Interview Henk Blokzijl
Voor het boek Het MensaQuotiënt (2003) zijn indertijd interviews afgenomen met een aantal (ex-)Mensaleden. Zij vertellen over hun hoogbegaafdheid en de invloed hiervan op hun leven.
De genoemde leeftijden zijn die ten tijde van het interview.
Henk Blokzijl (42) is een zeldzaamheid, ook buiten Mensa. Hij is een tevreden mens die al vijfentwintig jaar bij hetzelfde schildersbedrijf werkt. Over een dom jongetje dat werd getest voor het individueel technisch onderwijs, maar toch de lts mocht proberen.

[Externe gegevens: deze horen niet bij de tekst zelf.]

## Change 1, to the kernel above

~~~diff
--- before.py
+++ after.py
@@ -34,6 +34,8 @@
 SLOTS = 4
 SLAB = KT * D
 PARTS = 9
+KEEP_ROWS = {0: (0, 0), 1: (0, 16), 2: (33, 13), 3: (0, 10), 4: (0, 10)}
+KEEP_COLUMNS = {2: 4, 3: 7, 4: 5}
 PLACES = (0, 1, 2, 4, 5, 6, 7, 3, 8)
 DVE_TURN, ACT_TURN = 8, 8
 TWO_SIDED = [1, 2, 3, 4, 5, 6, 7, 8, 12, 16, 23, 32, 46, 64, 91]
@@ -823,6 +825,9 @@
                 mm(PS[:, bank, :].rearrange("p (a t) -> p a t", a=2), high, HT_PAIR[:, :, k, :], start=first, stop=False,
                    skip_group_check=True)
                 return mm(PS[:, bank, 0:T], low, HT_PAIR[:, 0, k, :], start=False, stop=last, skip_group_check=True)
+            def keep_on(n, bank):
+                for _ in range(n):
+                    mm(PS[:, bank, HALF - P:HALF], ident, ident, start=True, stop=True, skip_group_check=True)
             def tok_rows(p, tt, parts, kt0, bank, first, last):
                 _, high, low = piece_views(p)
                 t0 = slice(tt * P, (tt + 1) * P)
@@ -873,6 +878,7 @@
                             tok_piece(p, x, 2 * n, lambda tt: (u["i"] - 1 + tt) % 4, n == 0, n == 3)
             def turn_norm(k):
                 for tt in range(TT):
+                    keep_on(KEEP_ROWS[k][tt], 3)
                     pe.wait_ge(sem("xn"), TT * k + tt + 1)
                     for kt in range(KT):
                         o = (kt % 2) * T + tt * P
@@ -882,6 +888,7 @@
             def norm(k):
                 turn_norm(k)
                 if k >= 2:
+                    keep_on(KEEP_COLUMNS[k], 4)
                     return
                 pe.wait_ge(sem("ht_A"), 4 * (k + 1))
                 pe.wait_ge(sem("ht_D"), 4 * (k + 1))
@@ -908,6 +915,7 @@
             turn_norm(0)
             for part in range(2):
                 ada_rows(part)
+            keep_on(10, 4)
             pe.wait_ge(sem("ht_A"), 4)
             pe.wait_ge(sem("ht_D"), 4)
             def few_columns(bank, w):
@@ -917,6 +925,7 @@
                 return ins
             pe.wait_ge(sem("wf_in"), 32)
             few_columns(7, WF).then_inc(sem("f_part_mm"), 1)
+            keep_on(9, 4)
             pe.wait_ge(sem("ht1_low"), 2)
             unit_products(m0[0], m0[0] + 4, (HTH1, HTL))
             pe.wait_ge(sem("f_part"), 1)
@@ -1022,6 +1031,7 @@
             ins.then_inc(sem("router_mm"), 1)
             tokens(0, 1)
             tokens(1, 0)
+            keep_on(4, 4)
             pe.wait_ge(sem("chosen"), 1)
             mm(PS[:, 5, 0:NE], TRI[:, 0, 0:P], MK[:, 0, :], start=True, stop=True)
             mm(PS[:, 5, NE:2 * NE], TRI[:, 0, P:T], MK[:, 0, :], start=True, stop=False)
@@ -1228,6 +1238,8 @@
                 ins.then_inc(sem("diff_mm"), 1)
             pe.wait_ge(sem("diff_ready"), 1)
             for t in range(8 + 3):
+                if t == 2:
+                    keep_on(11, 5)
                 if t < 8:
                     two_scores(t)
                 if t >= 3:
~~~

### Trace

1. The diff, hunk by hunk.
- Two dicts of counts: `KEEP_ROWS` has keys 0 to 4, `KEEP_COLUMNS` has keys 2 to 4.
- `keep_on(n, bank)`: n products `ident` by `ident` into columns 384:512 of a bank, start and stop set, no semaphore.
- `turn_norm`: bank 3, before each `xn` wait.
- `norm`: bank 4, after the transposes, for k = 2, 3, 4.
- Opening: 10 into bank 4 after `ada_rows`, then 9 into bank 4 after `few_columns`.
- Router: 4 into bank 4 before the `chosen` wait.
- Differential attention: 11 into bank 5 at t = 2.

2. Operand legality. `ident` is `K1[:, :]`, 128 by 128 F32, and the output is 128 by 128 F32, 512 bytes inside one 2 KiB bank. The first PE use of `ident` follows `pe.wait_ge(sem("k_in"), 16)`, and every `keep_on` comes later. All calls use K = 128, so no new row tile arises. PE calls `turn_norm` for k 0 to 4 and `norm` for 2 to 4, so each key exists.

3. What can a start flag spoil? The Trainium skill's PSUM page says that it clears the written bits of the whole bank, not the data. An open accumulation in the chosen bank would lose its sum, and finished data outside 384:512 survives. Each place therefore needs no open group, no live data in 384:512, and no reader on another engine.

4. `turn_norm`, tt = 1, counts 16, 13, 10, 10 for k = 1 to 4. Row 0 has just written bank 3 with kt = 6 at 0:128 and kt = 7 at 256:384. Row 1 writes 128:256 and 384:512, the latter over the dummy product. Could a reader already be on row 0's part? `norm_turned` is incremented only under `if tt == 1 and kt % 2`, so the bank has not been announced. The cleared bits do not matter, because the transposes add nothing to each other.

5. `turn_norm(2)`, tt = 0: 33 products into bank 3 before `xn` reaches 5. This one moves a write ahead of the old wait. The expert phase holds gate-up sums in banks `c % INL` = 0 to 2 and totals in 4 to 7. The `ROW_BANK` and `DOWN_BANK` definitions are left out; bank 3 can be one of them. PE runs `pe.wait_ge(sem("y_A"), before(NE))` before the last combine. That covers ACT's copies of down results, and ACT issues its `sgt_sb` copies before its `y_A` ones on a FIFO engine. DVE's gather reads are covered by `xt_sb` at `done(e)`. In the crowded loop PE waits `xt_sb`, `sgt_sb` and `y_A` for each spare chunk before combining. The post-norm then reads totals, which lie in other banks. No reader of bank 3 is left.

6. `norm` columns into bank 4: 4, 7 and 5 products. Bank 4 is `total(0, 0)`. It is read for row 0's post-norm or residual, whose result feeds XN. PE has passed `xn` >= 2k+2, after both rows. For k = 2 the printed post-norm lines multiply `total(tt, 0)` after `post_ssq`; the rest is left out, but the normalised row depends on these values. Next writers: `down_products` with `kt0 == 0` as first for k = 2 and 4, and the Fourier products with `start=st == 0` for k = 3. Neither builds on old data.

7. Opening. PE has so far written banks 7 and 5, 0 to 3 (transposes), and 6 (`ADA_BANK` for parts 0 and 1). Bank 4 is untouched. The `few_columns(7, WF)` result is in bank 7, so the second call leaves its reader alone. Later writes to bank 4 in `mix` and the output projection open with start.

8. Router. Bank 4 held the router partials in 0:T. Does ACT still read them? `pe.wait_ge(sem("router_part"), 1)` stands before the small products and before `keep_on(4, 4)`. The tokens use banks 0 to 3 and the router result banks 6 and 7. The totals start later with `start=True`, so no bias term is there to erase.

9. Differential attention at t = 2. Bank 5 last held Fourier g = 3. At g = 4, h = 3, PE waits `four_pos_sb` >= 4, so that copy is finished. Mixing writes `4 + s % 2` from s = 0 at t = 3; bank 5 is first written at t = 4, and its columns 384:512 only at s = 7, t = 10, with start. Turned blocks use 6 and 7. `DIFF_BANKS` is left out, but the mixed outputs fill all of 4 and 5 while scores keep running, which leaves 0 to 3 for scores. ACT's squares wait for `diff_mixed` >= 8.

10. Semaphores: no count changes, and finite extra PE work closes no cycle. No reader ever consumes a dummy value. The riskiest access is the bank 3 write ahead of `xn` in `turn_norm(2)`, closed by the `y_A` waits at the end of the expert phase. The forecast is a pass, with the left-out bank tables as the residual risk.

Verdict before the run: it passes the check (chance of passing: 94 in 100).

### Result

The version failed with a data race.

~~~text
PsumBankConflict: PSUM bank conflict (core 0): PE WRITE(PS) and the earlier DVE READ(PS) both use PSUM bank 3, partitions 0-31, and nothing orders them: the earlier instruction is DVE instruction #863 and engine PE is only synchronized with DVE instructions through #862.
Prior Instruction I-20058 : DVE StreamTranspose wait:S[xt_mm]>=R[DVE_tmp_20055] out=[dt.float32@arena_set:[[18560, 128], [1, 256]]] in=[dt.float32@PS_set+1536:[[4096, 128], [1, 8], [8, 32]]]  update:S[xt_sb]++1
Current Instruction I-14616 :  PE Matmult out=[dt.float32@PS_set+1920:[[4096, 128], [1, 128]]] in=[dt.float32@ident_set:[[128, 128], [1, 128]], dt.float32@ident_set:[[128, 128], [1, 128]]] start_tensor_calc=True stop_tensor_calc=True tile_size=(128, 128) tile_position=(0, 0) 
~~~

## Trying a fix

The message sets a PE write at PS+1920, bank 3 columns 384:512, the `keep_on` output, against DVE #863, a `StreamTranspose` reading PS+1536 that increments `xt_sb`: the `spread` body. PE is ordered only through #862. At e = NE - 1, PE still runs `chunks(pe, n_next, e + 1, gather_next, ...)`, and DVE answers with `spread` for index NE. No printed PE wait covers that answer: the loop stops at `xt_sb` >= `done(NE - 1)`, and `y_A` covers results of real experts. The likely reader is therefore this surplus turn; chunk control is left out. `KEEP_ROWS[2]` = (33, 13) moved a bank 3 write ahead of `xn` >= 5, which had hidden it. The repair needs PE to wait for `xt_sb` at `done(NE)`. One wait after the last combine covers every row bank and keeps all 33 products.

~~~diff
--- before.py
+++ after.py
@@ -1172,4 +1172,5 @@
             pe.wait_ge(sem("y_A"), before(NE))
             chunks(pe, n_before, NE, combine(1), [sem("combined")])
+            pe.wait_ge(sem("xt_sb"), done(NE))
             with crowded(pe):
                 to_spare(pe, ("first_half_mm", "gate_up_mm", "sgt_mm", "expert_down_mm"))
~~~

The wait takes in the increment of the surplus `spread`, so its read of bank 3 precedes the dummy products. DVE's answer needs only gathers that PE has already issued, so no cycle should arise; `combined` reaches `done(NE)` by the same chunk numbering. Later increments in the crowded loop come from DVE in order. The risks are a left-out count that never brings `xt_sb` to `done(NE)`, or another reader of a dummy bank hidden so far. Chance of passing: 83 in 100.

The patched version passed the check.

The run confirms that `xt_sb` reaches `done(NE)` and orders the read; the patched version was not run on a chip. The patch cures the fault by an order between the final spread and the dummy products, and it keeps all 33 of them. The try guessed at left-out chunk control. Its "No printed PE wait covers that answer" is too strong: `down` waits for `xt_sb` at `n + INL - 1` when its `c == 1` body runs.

"In de eerste klas van de kleuterschool moesten we propjes plakken. Twee juffen stonden achter me en zeiden verbaasd tegen elkaar: ja, zo kan het ook. Ik had niet opgelet toen ze de klas uitlegden hoe het eigenlijk moest en ik nam mezelf dat erg kwalijk. Dat is het moment geweest dat ik om me heen ben gaan kijken om in het keurslijf te passen. Daar kom je pas achter als je lid bent. Ik kwam bij Mensa door mijn vriendin, zij deed de test en ik deed mee. Ik vond mezelf nooit slim, ik dacht juist dat ik dom was omdat ik mensen mijn visie niet aan het verstand kon brengen. Dat heb ik op het werk ook moeten leren. Het irritante van mij is dat ik altijd gelijk wil hebben en dat vaak ook heb. Mijn baas legt bepaalde beleidszaken al niet meer aan me voor omdat hij zó graag een bepaald doel wil bereiken en ik hem aan het twijfelen breng. Maar voor de jongens op het werk ben ik Henk en Henk is anders dan de rest.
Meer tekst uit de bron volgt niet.